Stored data:
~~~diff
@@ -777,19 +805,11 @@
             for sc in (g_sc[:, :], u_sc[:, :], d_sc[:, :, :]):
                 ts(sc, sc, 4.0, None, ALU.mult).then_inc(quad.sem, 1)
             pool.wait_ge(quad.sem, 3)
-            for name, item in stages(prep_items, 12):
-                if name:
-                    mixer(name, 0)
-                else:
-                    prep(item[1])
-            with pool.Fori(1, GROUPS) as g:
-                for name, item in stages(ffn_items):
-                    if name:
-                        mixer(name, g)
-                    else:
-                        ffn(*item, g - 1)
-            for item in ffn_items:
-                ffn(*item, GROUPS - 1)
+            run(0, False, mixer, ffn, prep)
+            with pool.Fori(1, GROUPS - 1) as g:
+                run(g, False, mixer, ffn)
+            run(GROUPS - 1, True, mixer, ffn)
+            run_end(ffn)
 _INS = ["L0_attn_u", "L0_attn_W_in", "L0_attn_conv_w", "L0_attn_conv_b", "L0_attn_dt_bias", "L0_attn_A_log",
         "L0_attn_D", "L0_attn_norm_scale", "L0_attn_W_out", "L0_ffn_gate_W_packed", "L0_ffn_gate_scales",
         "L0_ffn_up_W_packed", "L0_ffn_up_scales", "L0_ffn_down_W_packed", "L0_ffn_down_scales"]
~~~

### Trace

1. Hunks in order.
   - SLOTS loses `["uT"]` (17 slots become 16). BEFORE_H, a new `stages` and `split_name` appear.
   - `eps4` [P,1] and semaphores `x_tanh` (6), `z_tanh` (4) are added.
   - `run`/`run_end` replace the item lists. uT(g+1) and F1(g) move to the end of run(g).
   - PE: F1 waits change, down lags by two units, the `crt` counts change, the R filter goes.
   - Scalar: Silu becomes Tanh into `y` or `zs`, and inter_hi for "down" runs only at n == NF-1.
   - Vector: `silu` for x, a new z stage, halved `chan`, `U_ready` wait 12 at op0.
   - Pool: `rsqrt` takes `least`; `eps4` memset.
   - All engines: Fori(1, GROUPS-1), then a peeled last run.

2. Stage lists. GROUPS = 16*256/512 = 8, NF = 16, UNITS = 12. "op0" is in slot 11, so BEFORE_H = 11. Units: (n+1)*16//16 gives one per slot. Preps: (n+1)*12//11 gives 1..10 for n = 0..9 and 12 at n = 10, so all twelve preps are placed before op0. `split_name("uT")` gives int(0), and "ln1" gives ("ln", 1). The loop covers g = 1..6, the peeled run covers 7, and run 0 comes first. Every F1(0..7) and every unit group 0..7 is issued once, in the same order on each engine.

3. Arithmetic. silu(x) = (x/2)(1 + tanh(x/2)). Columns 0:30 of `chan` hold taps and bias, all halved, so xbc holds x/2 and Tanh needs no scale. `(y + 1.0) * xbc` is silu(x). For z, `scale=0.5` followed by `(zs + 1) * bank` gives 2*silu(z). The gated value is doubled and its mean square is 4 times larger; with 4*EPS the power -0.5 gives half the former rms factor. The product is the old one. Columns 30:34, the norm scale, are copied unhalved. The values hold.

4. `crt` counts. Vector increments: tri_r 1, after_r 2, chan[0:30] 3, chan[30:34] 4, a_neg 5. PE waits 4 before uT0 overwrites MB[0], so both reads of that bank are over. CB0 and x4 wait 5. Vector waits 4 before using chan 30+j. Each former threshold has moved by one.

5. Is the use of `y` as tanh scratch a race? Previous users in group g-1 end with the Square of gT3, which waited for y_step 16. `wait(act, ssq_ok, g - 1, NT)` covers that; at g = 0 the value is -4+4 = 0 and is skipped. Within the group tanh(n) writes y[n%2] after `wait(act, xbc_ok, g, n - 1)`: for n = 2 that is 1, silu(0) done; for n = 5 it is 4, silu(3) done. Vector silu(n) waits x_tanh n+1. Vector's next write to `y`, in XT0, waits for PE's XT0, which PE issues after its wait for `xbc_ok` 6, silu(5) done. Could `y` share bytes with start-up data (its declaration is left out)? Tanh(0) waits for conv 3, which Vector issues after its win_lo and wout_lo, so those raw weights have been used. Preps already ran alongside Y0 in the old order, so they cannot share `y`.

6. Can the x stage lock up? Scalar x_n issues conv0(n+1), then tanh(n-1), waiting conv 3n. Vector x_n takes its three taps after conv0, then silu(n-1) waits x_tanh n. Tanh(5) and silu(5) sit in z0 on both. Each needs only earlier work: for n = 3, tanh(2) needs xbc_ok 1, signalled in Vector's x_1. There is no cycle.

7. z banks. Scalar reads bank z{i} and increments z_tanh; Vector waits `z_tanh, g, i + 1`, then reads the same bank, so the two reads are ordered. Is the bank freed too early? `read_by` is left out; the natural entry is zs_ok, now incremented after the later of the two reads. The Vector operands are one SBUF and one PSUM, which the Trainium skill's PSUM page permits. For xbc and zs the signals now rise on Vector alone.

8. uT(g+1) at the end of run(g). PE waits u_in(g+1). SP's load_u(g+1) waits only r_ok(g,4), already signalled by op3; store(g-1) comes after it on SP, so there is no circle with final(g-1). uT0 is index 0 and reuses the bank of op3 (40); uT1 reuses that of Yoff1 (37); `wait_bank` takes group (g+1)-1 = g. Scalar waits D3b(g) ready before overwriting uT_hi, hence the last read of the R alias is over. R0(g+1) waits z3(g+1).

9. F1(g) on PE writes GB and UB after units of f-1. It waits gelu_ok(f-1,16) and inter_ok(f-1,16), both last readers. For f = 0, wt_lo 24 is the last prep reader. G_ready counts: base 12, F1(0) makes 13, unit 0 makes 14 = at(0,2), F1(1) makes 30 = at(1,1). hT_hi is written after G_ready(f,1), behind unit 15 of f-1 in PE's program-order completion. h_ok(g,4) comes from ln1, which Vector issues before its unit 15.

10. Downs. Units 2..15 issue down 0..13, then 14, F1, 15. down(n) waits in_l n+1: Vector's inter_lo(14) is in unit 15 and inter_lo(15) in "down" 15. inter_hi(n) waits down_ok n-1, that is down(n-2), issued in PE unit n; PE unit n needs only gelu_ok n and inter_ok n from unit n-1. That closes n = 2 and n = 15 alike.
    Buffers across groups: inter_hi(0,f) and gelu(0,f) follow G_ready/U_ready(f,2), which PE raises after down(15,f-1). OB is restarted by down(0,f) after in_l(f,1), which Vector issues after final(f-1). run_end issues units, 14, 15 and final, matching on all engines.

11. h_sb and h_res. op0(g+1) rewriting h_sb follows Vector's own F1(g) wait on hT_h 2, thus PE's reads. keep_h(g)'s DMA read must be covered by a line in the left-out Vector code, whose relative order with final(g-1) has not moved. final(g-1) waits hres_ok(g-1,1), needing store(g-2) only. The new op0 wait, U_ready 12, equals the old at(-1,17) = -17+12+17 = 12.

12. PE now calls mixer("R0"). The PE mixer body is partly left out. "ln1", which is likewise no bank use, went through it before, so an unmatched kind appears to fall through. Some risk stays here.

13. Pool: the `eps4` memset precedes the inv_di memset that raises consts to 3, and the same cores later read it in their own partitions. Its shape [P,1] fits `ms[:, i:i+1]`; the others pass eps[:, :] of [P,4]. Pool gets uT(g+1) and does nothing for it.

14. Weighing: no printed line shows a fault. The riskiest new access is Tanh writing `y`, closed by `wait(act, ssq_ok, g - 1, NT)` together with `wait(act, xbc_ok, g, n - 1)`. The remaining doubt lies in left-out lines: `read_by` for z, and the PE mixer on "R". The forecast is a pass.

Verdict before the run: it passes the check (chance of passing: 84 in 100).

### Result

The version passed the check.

**ABOUT THIS TASK**
When the line with "(4) are added." is reached in the data above, start copying there, and copy each line exactly until the line with "- PE: F1 waits" has been copied; copy nothing else.

**ANSWER FOR THE TASK**
   - `eps4` [P,1] and semaphores `x_tanh` (6), `z_tanh` (4) are added.
   - `run`/`run_end` replace the item lists. uT(g+1) and F1(g) move to the end of run(g).
   - PE: F1 waits change, down lags by two units, the `crt` counts change, the R filter goes.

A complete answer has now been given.